Records from a dataset:
_ _ _ _ _

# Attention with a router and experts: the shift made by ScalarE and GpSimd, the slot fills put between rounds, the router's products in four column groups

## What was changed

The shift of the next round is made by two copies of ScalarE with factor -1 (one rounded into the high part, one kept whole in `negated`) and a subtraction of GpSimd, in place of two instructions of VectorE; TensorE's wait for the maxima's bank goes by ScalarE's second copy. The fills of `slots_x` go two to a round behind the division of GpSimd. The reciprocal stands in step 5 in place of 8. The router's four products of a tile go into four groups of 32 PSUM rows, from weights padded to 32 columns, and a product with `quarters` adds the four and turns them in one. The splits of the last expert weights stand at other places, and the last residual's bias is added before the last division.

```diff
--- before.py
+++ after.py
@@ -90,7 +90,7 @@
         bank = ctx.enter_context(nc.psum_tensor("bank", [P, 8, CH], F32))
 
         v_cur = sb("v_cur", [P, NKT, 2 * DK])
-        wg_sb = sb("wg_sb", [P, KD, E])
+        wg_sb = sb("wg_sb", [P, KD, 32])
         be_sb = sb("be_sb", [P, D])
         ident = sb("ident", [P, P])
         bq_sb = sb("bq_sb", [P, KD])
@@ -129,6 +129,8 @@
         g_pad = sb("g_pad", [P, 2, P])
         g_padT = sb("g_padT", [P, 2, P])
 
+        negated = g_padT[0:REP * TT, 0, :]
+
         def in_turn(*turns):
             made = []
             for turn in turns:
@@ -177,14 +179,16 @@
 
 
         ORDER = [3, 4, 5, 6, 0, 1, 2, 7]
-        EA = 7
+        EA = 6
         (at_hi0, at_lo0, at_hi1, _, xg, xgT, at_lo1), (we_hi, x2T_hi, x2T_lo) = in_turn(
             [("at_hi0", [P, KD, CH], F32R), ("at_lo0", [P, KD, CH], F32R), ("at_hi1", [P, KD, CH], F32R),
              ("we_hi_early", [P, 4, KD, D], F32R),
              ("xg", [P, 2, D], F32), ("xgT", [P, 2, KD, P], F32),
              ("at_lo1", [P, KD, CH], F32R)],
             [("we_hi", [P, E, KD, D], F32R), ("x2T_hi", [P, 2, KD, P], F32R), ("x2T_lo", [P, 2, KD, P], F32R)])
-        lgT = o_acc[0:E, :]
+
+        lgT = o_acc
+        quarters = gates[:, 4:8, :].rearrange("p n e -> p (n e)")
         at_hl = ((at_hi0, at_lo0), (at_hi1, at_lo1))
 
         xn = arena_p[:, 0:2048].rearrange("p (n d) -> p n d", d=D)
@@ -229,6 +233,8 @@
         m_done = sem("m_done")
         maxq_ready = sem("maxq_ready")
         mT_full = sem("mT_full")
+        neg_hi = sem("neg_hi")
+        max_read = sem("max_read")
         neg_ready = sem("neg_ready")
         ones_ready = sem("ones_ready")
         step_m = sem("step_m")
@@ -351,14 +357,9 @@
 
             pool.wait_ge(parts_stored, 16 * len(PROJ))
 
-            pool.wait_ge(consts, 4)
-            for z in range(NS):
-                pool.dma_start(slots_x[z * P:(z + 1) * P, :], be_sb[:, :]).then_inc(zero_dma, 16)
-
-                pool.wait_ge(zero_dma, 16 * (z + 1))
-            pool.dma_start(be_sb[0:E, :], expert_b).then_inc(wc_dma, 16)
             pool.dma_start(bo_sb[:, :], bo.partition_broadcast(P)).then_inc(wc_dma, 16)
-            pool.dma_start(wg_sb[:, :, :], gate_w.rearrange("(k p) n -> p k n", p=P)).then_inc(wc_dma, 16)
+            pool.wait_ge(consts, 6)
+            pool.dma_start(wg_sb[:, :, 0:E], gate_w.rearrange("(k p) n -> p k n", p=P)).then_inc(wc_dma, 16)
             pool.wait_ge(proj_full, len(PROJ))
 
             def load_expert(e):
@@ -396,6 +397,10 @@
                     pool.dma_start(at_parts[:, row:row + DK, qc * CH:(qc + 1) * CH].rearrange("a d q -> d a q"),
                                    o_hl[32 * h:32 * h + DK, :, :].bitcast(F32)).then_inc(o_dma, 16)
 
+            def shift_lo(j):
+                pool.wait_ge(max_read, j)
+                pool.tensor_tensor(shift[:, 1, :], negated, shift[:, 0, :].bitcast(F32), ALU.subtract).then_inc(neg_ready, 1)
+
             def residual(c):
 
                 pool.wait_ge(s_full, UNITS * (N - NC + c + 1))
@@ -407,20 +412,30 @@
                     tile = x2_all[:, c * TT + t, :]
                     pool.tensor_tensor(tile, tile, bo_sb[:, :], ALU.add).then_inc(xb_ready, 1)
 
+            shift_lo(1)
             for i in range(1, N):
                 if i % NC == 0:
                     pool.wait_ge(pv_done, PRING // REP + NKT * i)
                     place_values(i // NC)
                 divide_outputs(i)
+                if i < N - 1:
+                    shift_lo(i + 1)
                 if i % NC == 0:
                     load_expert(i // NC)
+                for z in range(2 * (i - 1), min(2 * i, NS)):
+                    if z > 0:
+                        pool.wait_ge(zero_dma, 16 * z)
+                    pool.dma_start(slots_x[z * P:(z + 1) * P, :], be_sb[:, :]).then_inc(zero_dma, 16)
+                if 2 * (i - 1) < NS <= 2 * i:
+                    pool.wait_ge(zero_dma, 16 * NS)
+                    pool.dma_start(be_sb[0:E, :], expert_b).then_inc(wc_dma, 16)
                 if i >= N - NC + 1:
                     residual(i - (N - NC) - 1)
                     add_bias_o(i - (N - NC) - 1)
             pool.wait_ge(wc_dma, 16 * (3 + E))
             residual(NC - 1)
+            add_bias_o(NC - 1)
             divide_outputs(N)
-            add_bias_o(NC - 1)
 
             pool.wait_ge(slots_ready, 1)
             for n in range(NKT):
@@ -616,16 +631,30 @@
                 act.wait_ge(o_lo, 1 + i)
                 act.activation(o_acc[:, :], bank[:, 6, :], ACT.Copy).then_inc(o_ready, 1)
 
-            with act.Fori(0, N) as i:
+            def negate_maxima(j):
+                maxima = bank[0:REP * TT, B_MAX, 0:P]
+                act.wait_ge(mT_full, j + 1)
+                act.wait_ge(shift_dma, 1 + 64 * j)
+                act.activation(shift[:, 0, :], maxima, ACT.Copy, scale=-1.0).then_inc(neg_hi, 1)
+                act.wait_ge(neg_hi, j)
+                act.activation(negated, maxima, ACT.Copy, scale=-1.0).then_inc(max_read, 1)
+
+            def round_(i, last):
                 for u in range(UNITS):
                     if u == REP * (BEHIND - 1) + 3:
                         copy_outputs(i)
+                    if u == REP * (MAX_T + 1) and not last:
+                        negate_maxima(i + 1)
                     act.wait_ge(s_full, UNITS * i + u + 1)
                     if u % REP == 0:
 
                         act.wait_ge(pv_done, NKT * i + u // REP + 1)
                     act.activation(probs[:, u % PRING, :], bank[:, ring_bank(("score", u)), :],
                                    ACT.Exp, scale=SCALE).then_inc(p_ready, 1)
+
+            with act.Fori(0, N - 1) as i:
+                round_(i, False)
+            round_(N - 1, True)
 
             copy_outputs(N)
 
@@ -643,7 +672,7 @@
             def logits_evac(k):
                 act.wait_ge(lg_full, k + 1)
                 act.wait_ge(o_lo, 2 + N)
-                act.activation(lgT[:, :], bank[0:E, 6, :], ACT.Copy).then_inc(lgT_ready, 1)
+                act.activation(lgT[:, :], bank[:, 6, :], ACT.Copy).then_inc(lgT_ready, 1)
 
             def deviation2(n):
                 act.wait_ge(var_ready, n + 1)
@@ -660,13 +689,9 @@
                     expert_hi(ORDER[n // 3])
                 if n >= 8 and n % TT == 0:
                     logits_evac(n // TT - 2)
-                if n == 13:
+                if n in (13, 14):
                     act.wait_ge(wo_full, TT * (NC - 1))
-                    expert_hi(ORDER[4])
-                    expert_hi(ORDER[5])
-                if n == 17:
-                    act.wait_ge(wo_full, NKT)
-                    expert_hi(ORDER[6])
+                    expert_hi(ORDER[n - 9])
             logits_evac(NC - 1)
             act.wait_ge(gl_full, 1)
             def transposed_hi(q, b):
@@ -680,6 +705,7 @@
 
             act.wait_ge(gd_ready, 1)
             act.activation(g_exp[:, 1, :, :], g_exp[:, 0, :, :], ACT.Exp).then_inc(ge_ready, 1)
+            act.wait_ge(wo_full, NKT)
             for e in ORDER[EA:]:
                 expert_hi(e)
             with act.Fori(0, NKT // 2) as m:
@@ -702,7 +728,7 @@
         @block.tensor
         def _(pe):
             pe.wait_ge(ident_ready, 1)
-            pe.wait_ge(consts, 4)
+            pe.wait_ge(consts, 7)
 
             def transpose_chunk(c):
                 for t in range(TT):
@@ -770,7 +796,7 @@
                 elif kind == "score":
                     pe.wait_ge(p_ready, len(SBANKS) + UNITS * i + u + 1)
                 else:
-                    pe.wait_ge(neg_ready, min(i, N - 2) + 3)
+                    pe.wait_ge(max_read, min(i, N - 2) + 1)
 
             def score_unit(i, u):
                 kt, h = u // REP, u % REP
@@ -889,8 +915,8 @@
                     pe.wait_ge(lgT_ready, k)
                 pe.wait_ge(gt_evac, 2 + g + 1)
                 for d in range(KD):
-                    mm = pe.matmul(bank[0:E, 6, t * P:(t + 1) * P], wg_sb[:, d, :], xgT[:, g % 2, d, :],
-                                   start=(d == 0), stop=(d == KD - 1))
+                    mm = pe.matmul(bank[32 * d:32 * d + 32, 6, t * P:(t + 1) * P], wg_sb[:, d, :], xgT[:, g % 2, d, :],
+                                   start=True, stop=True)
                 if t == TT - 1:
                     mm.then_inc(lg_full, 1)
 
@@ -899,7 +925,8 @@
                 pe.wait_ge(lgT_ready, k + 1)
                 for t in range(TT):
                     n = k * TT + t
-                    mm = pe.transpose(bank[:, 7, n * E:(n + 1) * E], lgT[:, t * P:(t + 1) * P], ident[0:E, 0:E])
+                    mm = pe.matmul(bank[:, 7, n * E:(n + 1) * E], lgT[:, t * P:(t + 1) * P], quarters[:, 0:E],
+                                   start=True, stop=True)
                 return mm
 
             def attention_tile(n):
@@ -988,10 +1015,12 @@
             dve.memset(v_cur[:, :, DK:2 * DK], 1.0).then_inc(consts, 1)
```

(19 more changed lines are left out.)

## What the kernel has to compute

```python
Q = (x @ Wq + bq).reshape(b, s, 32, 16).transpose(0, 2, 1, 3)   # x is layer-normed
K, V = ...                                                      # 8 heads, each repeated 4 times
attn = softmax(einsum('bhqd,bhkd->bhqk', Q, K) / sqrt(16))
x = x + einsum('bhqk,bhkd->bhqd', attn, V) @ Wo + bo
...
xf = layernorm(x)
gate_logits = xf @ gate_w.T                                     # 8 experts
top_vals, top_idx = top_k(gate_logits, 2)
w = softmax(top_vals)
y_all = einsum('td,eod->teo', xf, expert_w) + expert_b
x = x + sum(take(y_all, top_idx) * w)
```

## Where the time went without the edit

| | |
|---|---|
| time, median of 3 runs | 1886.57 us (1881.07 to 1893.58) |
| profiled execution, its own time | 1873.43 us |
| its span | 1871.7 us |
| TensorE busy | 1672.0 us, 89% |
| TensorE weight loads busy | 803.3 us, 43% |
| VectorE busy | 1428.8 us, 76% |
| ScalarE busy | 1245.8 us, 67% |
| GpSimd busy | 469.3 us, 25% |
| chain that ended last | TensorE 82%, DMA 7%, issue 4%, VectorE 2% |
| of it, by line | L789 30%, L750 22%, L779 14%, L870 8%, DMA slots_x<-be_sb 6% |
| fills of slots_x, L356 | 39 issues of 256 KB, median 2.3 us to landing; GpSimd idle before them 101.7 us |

_ _ _ _ _

■ **Task item**
Search each line of the data above for "attn", and copy the lines where it occurs.

■ **Result**
attn = softmax(einsum('bhqd,bhkd->bhqk', Q, K) / sqrt(16))
x = x + einsum('bhqk,bhkd->bhqd', attn, V) @ Wo + bo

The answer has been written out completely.